■ **Material for this exercise**
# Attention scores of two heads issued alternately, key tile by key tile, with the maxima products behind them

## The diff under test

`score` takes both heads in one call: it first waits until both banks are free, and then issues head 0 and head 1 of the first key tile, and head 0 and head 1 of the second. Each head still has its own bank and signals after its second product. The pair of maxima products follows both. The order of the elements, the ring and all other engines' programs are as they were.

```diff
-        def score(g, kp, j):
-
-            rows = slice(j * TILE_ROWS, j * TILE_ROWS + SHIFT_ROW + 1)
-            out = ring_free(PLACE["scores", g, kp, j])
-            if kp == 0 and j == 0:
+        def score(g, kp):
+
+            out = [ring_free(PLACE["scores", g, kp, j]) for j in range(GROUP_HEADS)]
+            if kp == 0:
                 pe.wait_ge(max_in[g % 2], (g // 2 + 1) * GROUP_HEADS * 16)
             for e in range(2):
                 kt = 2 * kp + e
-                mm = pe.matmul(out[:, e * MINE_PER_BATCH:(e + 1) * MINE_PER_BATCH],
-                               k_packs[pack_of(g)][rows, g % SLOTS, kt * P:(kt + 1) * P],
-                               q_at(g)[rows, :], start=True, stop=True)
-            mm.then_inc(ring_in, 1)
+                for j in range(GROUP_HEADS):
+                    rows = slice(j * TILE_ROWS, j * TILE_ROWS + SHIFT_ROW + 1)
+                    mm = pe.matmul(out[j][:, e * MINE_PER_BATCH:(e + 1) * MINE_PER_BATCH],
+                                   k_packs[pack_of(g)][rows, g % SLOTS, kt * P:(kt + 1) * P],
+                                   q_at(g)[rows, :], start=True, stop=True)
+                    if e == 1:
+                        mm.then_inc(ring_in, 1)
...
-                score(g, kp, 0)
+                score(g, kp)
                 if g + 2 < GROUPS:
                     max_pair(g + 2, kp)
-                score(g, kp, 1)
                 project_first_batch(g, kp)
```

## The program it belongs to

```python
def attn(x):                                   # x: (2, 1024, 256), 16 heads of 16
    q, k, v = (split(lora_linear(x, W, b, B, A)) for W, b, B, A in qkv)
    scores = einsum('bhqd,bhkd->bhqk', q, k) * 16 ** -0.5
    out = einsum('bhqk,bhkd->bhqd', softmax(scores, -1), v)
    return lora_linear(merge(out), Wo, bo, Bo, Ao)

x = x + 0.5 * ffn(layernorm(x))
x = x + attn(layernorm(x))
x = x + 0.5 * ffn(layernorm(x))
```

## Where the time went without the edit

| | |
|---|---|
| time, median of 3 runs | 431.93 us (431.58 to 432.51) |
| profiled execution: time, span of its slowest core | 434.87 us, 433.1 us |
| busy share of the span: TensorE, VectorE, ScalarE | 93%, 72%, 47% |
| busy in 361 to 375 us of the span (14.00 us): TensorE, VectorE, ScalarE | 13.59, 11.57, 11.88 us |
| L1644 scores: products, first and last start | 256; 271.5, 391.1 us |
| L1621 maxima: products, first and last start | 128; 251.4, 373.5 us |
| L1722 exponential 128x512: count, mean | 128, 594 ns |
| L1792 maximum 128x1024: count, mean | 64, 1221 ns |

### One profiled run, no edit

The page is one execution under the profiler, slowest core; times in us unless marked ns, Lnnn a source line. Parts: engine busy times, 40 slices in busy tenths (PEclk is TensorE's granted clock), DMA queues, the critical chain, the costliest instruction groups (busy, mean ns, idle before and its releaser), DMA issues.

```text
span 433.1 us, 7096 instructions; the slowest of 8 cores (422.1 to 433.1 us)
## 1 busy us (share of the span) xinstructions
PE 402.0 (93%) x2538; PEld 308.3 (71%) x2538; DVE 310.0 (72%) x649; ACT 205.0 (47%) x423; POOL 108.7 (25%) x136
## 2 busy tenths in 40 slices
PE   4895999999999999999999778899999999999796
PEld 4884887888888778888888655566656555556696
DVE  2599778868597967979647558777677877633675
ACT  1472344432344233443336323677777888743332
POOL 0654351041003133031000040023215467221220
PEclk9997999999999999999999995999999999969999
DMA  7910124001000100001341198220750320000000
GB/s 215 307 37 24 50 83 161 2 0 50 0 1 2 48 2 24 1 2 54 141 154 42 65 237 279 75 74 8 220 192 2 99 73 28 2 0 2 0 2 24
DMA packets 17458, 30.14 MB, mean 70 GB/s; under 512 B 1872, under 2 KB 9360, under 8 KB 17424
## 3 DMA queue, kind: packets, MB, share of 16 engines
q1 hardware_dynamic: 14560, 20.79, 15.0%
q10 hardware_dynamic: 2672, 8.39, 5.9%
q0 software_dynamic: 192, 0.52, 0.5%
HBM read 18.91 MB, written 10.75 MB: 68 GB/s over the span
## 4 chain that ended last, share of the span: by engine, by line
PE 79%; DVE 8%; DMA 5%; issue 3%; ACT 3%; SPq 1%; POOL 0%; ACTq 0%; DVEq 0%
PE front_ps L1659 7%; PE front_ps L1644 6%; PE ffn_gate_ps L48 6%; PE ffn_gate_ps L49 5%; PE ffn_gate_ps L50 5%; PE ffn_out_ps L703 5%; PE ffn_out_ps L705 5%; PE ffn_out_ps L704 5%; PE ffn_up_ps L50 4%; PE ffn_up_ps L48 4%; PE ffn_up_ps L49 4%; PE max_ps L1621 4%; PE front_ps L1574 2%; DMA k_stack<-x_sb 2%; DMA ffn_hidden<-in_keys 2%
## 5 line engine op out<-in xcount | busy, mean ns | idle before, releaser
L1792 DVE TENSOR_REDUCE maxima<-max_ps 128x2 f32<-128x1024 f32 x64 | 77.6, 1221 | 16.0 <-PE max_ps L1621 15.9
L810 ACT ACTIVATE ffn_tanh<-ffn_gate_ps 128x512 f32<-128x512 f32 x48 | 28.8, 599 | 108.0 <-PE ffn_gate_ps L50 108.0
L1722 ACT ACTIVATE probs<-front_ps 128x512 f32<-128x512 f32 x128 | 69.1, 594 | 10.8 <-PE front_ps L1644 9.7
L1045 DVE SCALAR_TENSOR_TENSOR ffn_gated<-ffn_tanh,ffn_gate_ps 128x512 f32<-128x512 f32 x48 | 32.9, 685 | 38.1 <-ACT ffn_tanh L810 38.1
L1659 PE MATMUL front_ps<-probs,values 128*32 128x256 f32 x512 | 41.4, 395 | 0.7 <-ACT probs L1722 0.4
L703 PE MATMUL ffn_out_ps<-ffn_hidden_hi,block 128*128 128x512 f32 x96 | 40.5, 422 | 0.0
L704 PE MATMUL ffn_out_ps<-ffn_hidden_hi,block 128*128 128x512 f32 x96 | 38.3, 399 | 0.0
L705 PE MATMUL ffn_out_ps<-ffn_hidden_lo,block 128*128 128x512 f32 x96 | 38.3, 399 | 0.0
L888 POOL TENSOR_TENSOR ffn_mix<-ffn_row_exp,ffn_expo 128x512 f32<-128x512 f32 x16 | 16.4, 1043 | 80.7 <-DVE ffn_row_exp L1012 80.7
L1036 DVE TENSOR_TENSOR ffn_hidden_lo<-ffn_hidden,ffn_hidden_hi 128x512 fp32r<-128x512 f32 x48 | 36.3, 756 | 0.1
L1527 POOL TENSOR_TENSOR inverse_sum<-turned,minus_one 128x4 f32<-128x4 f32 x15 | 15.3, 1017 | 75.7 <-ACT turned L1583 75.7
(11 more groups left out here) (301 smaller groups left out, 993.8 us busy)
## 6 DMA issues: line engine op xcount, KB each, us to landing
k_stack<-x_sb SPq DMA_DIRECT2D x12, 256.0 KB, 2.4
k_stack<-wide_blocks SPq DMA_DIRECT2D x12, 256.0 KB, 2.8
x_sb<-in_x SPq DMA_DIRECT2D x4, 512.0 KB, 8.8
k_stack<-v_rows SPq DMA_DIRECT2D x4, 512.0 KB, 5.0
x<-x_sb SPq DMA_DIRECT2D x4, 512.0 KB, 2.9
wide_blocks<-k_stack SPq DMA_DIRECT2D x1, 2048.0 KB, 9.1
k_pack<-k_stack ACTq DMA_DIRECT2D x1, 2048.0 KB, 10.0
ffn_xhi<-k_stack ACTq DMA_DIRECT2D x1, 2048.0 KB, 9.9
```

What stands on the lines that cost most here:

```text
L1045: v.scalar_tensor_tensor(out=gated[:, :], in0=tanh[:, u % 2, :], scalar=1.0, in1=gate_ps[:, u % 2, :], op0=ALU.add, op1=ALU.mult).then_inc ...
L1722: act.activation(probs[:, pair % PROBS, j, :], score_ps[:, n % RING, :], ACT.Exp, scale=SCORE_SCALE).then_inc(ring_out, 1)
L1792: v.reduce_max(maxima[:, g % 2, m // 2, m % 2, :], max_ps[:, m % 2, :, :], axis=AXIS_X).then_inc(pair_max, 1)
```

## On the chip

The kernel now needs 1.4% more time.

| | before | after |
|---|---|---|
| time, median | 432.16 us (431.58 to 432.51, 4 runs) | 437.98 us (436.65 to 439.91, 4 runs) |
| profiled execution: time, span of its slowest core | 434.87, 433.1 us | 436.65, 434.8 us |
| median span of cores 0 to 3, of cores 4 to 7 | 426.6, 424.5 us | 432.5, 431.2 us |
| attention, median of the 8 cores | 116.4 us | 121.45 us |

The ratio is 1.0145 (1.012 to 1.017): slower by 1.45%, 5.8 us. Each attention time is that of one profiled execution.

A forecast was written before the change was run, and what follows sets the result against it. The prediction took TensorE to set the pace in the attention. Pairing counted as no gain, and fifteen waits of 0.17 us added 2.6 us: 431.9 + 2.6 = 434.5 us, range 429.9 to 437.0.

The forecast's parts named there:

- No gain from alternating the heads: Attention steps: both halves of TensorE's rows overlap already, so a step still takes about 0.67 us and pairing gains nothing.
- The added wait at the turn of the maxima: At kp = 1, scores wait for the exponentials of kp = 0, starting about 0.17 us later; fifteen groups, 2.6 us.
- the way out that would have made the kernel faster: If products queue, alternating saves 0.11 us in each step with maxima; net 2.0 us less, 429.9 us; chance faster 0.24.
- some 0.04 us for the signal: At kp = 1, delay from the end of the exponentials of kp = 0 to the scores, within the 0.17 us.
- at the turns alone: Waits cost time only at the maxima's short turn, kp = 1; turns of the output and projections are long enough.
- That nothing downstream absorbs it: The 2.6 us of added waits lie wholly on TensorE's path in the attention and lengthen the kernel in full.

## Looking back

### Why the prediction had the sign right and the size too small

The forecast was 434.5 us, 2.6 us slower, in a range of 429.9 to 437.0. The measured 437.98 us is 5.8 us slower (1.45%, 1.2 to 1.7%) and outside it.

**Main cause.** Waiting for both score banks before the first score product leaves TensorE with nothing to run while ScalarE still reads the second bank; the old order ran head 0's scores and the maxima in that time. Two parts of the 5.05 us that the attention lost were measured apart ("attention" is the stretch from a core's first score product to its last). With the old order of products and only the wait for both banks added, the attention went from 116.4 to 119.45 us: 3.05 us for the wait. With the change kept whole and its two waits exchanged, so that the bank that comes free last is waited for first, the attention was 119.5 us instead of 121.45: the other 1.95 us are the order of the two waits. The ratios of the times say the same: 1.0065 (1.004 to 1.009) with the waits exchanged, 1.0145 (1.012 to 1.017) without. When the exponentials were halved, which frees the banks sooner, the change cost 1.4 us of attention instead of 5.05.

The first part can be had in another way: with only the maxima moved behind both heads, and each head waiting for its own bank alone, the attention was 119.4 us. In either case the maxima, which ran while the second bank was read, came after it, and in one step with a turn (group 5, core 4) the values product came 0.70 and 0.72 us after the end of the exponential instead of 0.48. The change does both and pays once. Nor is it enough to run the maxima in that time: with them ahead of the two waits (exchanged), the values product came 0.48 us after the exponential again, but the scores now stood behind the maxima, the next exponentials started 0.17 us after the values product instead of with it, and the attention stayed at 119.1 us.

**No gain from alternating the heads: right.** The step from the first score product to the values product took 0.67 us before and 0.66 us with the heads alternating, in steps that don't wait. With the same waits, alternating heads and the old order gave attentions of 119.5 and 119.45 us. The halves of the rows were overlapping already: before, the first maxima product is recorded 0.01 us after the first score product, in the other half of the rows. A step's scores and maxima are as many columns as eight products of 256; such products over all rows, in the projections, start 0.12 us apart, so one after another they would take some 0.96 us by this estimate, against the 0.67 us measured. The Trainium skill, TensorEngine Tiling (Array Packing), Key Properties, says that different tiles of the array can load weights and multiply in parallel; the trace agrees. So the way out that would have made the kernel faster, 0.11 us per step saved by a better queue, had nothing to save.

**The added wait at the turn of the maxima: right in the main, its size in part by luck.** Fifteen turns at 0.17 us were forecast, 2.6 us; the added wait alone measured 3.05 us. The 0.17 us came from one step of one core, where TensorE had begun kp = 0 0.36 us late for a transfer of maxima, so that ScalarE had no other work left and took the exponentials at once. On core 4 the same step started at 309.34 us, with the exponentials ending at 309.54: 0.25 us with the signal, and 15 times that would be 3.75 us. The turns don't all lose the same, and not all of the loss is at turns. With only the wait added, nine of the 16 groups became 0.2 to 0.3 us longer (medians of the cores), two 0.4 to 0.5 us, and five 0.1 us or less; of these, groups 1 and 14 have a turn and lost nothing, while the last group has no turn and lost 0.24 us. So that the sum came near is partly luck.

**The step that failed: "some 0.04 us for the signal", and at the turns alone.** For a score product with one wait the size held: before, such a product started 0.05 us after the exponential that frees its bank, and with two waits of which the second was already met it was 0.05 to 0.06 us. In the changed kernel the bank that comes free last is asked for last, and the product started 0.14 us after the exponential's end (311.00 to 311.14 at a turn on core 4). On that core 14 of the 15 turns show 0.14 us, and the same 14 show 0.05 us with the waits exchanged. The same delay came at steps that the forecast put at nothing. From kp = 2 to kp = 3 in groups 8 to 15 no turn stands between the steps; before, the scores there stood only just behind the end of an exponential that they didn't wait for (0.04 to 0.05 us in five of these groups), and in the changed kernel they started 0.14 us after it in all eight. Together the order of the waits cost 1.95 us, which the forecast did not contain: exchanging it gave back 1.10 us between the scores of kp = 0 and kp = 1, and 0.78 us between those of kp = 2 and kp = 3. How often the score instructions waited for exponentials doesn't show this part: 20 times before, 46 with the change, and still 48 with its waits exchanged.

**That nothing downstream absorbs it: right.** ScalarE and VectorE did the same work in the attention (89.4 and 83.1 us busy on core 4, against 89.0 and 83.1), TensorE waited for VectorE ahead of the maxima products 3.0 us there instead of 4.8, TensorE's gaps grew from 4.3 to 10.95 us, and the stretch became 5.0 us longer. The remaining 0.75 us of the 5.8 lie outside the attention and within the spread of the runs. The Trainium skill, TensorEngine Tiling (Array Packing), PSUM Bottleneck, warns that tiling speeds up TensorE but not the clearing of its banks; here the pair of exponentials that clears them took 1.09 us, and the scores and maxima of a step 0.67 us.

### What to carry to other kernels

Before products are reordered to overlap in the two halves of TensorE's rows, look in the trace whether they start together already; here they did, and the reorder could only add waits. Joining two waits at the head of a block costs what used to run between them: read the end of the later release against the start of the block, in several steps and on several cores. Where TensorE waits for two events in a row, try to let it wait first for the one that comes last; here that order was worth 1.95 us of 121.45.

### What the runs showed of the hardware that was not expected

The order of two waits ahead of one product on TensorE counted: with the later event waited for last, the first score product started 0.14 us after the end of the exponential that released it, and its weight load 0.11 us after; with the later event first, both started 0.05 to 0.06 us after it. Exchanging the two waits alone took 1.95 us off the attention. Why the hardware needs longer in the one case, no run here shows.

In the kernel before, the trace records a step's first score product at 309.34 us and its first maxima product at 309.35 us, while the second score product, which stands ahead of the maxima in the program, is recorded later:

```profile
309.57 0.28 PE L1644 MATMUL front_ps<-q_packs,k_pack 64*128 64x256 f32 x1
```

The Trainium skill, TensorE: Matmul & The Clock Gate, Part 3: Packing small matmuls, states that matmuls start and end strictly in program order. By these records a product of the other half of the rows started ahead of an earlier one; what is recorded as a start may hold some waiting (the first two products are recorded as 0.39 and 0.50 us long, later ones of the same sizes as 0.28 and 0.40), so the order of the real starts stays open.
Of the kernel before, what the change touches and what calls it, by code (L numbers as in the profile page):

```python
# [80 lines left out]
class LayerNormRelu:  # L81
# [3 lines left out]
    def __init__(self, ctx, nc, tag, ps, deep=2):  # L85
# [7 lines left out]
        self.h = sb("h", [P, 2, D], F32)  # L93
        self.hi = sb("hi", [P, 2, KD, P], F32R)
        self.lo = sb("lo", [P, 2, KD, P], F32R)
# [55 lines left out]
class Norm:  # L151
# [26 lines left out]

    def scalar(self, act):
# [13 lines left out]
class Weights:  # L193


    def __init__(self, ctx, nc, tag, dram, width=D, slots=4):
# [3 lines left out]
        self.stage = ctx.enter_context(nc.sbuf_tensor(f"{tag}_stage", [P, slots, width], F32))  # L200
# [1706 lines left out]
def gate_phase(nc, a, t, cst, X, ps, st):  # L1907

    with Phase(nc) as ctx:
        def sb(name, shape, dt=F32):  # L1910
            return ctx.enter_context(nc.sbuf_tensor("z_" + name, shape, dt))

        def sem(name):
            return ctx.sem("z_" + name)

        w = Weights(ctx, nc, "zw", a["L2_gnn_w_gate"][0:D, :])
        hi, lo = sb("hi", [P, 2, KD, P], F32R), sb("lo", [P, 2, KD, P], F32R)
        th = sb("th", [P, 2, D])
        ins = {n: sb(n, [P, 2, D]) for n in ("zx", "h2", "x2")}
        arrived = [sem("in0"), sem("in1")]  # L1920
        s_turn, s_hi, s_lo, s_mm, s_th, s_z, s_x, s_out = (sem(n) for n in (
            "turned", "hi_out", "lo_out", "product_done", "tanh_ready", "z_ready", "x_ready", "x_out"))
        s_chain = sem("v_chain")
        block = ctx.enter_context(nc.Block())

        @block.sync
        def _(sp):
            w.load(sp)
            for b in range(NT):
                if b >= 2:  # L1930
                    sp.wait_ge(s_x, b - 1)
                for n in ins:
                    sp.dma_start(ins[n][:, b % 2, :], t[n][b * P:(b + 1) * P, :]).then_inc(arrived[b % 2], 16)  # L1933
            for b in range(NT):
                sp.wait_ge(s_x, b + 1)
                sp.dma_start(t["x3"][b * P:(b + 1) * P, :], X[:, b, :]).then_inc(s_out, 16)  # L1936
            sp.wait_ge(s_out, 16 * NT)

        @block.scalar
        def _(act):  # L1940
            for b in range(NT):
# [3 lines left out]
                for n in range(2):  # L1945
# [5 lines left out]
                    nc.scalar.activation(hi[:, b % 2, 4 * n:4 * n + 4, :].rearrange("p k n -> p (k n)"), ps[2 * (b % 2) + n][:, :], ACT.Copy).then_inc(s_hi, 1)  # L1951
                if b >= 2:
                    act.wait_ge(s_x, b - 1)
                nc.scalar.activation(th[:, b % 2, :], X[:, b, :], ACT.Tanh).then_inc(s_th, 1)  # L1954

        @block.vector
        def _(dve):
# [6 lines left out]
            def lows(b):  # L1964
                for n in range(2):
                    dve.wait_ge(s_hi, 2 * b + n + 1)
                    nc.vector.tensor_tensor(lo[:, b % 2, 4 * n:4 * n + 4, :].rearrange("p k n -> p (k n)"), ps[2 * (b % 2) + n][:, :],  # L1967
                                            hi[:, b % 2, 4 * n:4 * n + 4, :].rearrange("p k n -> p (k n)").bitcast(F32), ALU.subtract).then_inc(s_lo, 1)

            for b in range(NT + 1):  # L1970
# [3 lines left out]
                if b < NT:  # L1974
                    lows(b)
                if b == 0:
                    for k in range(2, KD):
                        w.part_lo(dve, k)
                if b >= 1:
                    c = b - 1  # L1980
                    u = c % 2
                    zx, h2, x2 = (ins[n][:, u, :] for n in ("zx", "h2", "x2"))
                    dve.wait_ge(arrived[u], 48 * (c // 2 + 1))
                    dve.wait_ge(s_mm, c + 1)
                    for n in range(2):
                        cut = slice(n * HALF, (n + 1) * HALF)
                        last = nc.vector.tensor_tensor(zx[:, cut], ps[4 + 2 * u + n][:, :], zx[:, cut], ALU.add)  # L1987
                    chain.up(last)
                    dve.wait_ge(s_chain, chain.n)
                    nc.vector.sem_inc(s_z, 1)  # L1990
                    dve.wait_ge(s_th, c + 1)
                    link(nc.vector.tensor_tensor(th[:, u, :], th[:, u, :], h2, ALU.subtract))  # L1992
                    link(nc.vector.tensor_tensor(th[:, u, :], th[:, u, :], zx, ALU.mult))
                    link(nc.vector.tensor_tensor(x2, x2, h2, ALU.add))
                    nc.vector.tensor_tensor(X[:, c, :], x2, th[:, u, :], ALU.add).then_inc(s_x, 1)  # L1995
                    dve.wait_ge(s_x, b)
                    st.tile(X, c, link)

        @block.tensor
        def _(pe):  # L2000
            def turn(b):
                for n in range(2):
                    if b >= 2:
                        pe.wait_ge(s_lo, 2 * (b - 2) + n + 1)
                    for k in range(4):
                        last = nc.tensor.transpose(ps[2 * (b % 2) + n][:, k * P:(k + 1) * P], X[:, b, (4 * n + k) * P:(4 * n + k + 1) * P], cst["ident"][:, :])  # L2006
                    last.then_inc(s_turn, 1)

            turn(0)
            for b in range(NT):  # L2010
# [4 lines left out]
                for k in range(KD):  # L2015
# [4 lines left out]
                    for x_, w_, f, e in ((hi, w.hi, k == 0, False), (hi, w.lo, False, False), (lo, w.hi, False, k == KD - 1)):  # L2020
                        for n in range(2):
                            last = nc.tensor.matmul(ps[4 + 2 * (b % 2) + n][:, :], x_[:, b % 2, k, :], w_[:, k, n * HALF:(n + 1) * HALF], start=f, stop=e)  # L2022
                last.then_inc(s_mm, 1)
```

■ **Problem description**
Above this instruction are the records; retype exactly the lines from the one containing "The kernel now needs 1.4% more time." up to and including the one containing "121.45 us |".

■ **Completed task**
The kernel now needs 1.4% more time.

| | before | after |
|---|---|---|
| time, median | 432.16 us (431.58 to 432.51, 4 runs) | 437.98 us (436.65 to 439.91, 4 runs) |
| profiled execution: time, span of its slowest core | 434.87, 433.1 us | 436.65, 434.8 us |
| median span of cores 0 to 3, of cores 4 to 7 | 426.6, 424.5 us | 432.5, 431.2 us |
| attention, median of the 8 cores | 116.4 us | 121.45 us |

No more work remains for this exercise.